Another thing that might be helpful is to check verticalpodautoscalercheckpoint object related to the VPA object, it will contain the histogram data which might sched some light at what happened.

bskiba commented 5 years ago

Additional question, which version of VPA are you using?

koflerm commented 5 years ago

We are using Vertical Pod Autoscaler Version 0.5.0 hosted in our OpenShift cluster. The following routine is used for our resource recommendations: a cronjob is executed every hour which creates VPA objects for every scalable resource in the customer projects. Our "reporter" sends an email to the customers including their resource recommendations on wednesday. These emails are only send if the recommendations strongly differ from the current resource assignment and if the VPA object has been created 24h ago or more to ensure the recommendations are valid.

kgolab commented 5 years ago

Assuming that the cronjob creates VPA objects only for new resources (ones that don't have VPA object yet), I don't see anything fundamentally wrong with this scenario - manual actuation based on dry-run is a valid use-case.

Few additional questions, building on top of the initial set:

is the problem with too-low a recommendation a common one or rather a sporadic issue?
how many containers do the Pods have (the ones where the problem occurs)?
could you please double-check what recommendation was given vs what was manually applied?

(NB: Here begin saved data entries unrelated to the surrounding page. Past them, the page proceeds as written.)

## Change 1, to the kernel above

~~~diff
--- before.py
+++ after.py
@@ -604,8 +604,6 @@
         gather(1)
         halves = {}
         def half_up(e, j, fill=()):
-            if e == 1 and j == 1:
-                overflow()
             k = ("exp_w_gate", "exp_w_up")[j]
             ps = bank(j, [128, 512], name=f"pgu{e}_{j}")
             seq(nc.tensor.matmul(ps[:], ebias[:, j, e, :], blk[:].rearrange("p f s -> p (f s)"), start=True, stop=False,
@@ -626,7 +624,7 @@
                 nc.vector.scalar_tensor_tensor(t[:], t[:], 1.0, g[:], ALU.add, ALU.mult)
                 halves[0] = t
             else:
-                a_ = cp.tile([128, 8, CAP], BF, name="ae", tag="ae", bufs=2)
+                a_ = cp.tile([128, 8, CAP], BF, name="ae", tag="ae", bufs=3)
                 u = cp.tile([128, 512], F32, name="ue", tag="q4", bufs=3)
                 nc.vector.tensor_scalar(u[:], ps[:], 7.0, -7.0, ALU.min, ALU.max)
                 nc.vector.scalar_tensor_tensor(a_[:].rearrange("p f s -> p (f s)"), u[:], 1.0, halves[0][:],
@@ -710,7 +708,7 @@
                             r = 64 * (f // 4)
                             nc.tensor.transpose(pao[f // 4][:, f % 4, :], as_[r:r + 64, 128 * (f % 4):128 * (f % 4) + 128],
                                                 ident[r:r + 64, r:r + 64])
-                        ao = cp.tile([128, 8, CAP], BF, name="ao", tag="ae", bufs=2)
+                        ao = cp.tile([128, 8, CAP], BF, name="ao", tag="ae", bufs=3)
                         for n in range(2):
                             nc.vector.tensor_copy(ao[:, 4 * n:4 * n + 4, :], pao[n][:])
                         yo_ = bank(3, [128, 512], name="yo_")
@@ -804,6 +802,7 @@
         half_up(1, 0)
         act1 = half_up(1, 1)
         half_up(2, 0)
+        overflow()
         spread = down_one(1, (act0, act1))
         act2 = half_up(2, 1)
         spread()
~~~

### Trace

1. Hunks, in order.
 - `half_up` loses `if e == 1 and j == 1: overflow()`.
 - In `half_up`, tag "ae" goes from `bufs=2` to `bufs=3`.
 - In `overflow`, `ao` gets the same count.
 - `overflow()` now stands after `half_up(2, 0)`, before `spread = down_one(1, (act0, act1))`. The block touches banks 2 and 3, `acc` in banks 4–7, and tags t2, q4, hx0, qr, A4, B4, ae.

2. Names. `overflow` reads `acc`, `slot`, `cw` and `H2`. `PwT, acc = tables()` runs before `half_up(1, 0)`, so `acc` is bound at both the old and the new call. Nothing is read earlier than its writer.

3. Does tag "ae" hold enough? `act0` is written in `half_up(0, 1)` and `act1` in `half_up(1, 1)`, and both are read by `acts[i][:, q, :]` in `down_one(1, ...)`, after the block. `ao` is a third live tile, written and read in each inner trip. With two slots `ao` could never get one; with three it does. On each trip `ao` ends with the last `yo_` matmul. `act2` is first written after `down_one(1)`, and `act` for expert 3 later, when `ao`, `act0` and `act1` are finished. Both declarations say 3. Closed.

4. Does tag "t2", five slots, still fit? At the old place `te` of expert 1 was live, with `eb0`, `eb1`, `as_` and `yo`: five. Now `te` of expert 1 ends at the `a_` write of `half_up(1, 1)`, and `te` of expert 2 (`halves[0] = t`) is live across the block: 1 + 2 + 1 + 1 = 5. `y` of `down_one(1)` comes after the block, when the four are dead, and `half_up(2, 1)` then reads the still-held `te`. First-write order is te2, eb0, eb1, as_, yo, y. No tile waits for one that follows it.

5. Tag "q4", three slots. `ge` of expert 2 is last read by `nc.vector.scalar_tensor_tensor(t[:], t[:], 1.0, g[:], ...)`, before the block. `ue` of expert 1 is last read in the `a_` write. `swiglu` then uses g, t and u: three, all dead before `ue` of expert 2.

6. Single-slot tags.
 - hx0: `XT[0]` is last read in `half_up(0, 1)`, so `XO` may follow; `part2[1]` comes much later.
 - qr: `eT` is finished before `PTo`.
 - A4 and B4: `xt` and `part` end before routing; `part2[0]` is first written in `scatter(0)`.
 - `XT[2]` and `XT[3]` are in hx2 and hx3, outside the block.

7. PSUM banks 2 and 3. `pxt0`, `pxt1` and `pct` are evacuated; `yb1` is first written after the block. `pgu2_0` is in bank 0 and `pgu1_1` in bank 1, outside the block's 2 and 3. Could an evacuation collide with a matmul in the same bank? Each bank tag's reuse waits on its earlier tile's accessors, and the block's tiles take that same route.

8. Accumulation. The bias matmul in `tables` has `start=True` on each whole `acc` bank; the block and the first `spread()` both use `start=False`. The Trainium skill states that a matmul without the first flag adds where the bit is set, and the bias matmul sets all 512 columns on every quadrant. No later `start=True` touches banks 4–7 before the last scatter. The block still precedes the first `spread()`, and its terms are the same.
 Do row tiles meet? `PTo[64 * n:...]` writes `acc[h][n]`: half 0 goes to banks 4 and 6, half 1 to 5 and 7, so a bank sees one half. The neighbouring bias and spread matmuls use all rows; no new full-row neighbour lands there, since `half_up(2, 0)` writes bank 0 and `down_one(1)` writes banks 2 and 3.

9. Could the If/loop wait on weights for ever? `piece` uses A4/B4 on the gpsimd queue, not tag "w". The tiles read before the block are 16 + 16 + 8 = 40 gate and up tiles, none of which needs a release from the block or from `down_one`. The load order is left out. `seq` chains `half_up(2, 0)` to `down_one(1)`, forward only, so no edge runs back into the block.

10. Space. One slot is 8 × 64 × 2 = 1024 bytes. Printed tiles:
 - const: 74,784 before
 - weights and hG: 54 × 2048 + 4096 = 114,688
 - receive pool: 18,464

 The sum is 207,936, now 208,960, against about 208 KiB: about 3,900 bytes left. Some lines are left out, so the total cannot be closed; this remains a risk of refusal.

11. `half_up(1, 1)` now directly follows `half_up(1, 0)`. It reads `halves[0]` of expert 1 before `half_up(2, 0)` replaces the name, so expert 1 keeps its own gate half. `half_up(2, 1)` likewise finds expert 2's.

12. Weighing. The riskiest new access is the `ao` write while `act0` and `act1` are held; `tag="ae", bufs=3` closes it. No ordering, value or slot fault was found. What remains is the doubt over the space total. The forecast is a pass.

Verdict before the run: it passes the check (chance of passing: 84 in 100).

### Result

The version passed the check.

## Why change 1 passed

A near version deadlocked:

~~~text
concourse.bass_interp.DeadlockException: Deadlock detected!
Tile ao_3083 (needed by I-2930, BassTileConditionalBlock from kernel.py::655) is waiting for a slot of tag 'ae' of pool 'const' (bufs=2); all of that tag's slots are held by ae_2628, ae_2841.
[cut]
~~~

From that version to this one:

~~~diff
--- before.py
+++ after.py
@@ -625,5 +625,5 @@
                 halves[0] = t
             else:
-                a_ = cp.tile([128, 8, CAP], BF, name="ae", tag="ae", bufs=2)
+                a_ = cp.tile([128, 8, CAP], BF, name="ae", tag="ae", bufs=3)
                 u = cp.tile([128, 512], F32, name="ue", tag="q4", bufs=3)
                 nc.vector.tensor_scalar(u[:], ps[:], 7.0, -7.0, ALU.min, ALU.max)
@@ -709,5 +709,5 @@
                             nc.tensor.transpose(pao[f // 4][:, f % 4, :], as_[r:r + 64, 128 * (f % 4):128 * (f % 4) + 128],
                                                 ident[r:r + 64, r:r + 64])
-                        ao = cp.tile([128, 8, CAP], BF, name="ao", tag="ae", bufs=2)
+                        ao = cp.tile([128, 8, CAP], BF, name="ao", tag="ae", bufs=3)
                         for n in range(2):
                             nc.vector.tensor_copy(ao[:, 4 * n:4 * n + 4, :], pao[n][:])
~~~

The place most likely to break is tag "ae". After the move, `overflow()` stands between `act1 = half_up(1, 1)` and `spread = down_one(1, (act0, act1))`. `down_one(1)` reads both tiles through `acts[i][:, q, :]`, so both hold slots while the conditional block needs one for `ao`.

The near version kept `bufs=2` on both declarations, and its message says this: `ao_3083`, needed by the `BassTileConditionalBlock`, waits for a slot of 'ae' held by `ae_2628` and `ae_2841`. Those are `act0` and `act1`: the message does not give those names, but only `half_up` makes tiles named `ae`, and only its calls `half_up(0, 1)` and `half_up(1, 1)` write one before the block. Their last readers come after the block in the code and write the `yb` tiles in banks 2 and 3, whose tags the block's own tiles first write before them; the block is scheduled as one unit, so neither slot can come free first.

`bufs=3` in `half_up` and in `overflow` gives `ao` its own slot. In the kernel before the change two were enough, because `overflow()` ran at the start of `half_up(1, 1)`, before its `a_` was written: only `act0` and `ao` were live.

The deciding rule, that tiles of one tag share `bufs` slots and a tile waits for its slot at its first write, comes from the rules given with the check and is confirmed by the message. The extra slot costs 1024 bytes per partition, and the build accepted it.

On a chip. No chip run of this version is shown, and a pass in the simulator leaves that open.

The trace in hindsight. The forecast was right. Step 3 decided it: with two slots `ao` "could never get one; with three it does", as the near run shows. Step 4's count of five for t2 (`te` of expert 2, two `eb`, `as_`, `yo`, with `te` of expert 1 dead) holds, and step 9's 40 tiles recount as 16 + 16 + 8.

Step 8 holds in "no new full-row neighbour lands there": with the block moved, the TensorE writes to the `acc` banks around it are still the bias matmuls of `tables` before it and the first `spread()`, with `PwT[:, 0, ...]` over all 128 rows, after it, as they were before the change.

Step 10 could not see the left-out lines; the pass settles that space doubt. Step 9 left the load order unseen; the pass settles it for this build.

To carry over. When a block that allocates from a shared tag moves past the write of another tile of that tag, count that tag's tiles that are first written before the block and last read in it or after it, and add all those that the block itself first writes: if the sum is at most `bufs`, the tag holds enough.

I know it sounds obvious but might be worth double-checking
is there any significant change in the load after applying recommendations (like maybe someone turns on another application afterwards)?
what is the usual utilisation of resources on Node (both actual usage & sum of requests)?

I understand that some of the questions might be not easy to answer or the answers might leak more data than you'd want to share. On the other hand the more information we have, the more we're likely to pinpoint a possible cause so please share as much as you easily can. In particular the numerical data from verticalpodautoscalercheckpoint might sched more light, akin to #1182.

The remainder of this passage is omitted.